The most common and efficient algorithm to detect if a point is inside a polygon is called the ray casting algorithm. First, a test is performed to see if the point is on the polygon boundary. Next, the algorithm draws a line from the point in question in a single direction. The program counts the number of times the line crosses the polygon boundary until it reaches the bounding box of the polygon. The bounding box is the smallest box that can be drawn around the entire polygon. If the number is odd, the point is inside. If the number of boundary intersections is even, the point is outside:


The union operation is less common but very useful to combine two or more overlapping polygons in a single shape. It is similar to dissolve, but in this case, the polygons are overlapping as opposed to being adjacent. Usually, this operation is used to clean up automatically-generated feature datasets from remote sensing operations:


A join or SQL join is a database operation used to combine two or more tables of information. Relational databases are designed to avoid storing redundant information for one-to-many relationships. For example, a U.S. state may contain many cities. Rather than creating a table for each state containing all of its cities, a table of states with numeric IDs is created, while a table for all the cities in every state is created with a state numeric ID. In a GIS, you can also have spatial joins that are part of the spatial extension software for a database. In spatial joins, combine the attributes to two features in the same way that you do in a SQL join, but the relation is based on the spatial proximity of the two features. To follow the previous cities example, we could add the county name that each city resides in using a spatial join. The cities layer could be loaded over a county polygon layer whose attributes contain the county name. The spatial join would determine which city is in which county and perform a SQL join to add the county name to each city's attribute row.

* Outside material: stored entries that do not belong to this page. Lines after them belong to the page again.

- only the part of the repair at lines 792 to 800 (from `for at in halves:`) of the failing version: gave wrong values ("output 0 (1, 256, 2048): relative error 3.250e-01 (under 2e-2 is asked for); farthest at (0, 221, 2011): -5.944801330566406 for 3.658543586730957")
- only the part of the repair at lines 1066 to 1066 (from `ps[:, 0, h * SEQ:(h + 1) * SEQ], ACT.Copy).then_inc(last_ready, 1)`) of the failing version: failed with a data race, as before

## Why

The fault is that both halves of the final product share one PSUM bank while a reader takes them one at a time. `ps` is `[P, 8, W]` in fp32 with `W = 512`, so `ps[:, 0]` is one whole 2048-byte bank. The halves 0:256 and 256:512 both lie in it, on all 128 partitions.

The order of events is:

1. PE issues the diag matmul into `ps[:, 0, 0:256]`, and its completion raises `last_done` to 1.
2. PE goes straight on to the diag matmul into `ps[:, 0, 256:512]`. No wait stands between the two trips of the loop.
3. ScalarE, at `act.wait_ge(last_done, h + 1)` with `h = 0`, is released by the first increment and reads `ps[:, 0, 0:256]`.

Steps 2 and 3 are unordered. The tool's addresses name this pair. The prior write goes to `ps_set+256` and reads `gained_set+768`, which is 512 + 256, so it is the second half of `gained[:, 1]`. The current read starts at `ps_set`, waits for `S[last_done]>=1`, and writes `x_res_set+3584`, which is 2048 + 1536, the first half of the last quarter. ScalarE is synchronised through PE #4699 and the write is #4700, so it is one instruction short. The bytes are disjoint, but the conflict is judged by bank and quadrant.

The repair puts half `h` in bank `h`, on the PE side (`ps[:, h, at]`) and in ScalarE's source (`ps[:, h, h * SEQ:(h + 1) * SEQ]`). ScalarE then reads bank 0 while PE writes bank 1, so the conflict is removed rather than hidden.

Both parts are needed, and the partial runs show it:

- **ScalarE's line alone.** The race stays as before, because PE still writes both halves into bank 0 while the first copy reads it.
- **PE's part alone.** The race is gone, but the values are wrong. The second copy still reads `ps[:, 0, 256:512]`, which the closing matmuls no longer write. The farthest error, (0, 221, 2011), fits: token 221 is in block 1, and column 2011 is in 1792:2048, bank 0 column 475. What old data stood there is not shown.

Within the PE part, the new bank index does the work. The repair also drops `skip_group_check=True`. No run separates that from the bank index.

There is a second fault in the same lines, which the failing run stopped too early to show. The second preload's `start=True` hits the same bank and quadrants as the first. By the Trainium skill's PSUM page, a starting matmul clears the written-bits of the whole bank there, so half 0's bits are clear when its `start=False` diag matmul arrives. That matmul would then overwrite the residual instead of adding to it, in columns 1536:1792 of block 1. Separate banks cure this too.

Geospatial rules about polygons

In geospatial analysis, there are several general rules of thumb regarding polygons that are different from mathematical descriptions of polygons:

  • Polygons must have at least four points—the first and last points must be the same

  • A polygon boundary should not overlap itself

  • Polygons in a layer shouldn't overlap

  • A polygon in a layer inside another polygon is considered as a hole in the underlying polygon

Different geospatial software packages and libraries handle exceptions to these rules differently and can lead to confusing errors or software behaviors. The safest route is to make sure that your polygons obey these rules. There is one more important piece of information about polygons. A polygon is by definition a closed shape, which means that the first and last vertices of the polygon are identical. Some geospatial software will throw an error if you haven't explicitly duplicated the first point as the last point in the polygon dataset. Other software will automatically close the polygon without complaining. The data format that you use to store your geospatial data may also dictate how polygons are defined. This issue is a gray area and so it didn't make the polygon rules, but knowing this quirk will come in handy someday when you run into an error that you can't explain easily.